*** Opening of Supplied records ***
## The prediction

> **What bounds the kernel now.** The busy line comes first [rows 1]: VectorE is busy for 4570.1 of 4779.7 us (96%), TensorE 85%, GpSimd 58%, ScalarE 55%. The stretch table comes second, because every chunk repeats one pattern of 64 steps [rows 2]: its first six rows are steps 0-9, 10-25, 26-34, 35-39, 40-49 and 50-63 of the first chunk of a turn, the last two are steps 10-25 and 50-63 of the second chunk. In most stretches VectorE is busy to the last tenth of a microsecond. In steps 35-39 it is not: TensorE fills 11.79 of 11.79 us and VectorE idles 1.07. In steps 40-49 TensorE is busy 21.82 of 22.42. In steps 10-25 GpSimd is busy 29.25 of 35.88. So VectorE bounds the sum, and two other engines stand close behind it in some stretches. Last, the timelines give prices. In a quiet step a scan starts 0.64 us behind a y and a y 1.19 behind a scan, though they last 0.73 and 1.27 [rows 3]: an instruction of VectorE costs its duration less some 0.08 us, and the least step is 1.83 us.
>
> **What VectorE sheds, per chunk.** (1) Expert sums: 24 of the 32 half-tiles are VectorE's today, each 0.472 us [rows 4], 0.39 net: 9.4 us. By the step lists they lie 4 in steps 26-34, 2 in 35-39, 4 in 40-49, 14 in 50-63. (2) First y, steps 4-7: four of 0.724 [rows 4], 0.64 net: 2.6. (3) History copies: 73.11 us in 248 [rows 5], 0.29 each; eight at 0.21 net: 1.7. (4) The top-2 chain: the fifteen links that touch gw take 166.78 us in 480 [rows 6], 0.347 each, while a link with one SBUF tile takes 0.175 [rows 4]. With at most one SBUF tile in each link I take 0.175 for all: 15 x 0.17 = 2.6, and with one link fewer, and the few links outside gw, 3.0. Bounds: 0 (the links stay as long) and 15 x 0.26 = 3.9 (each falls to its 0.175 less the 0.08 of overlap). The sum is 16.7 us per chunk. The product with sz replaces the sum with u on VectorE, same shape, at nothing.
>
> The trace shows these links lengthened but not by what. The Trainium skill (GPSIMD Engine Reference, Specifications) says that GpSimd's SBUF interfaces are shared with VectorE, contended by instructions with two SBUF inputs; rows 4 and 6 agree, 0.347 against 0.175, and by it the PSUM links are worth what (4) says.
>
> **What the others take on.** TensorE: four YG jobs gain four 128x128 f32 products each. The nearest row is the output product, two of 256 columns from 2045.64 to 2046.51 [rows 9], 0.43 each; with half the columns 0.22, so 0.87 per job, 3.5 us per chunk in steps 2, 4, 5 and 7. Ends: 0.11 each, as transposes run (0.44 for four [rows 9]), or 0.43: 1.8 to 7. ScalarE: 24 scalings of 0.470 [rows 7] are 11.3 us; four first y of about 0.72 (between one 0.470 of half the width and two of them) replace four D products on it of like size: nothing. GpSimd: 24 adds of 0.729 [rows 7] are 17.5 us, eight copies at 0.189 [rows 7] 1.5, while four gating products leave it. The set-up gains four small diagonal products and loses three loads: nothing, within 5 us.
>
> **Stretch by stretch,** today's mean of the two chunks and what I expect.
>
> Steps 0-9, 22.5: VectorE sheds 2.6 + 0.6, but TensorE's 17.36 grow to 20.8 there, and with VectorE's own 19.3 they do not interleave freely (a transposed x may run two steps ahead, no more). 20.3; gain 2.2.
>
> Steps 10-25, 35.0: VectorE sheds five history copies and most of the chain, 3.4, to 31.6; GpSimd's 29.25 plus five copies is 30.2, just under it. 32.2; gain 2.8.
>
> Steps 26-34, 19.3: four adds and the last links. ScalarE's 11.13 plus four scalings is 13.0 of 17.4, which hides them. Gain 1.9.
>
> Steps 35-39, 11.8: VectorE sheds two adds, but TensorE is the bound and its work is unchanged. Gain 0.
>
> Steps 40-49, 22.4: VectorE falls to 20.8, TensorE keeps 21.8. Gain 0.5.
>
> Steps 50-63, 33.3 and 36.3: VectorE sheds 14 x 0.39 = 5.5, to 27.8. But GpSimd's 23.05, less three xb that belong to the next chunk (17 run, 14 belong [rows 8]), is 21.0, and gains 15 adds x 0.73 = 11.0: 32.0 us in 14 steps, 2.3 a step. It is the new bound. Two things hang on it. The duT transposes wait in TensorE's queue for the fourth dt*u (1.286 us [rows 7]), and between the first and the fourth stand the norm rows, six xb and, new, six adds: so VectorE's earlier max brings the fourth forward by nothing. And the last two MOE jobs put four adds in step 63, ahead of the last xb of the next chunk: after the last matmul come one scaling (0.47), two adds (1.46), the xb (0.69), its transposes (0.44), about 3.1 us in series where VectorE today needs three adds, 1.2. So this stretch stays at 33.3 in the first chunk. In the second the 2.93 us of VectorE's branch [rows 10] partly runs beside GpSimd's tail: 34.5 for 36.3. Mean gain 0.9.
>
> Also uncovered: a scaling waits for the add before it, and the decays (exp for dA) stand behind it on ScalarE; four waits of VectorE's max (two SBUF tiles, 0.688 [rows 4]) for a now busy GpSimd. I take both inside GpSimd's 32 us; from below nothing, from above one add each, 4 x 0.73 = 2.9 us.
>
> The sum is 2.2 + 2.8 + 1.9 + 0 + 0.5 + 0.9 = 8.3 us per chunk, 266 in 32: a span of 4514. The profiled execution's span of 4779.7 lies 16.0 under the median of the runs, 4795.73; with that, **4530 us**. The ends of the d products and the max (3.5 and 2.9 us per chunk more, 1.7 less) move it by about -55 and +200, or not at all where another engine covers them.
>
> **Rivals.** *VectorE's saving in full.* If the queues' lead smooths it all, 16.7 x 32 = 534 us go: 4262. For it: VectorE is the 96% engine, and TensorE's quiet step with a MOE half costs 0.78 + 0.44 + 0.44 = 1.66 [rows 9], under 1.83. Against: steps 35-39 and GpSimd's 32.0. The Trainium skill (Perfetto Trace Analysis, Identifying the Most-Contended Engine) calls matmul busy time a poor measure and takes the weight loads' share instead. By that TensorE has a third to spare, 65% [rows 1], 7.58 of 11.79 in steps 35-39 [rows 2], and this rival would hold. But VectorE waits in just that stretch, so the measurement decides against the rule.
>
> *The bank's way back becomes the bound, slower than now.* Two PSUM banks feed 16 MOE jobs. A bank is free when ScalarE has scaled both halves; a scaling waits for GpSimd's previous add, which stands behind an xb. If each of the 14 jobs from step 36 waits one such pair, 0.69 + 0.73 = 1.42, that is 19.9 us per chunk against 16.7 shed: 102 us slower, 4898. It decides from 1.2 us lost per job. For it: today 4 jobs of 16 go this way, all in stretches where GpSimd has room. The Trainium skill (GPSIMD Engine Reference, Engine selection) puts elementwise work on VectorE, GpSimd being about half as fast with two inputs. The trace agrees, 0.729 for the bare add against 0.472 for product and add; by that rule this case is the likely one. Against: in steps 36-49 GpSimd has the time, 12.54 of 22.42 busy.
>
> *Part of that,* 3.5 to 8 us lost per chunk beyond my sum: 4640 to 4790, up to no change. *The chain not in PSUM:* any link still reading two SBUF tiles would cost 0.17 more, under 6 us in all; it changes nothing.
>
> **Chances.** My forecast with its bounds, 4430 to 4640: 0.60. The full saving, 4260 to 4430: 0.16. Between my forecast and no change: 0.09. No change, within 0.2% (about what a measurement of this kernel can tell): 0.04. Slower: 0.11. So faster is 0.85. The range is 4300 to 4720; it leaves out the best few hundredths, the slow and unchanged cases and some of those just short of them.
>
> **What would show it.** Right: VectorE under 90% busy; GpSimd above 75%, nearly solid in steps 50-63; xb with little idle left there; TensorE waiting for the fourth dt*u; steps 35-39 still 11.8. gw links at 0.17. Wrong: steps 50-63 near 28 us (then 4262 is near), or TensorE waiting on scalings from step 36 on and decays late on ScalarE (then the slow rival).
*** Close of Supplied records ***
What is required:
Check every line of the records, and copy the ones that hold the word "plus".

Answer area:
> Steps 10-25, 35.0: VectorE sheds five history copies and most of the chain, 3.4, to 31.6; GpSimd's 29.25 plus five copies is 30.2, just under it. 32.2; gain 2.8.
> Steps 26-34, 19.3: four adds and the last links. ScalarE's 11.13 plus four scalings is 13.0 of 17.4, which hides them. Gain 1.9.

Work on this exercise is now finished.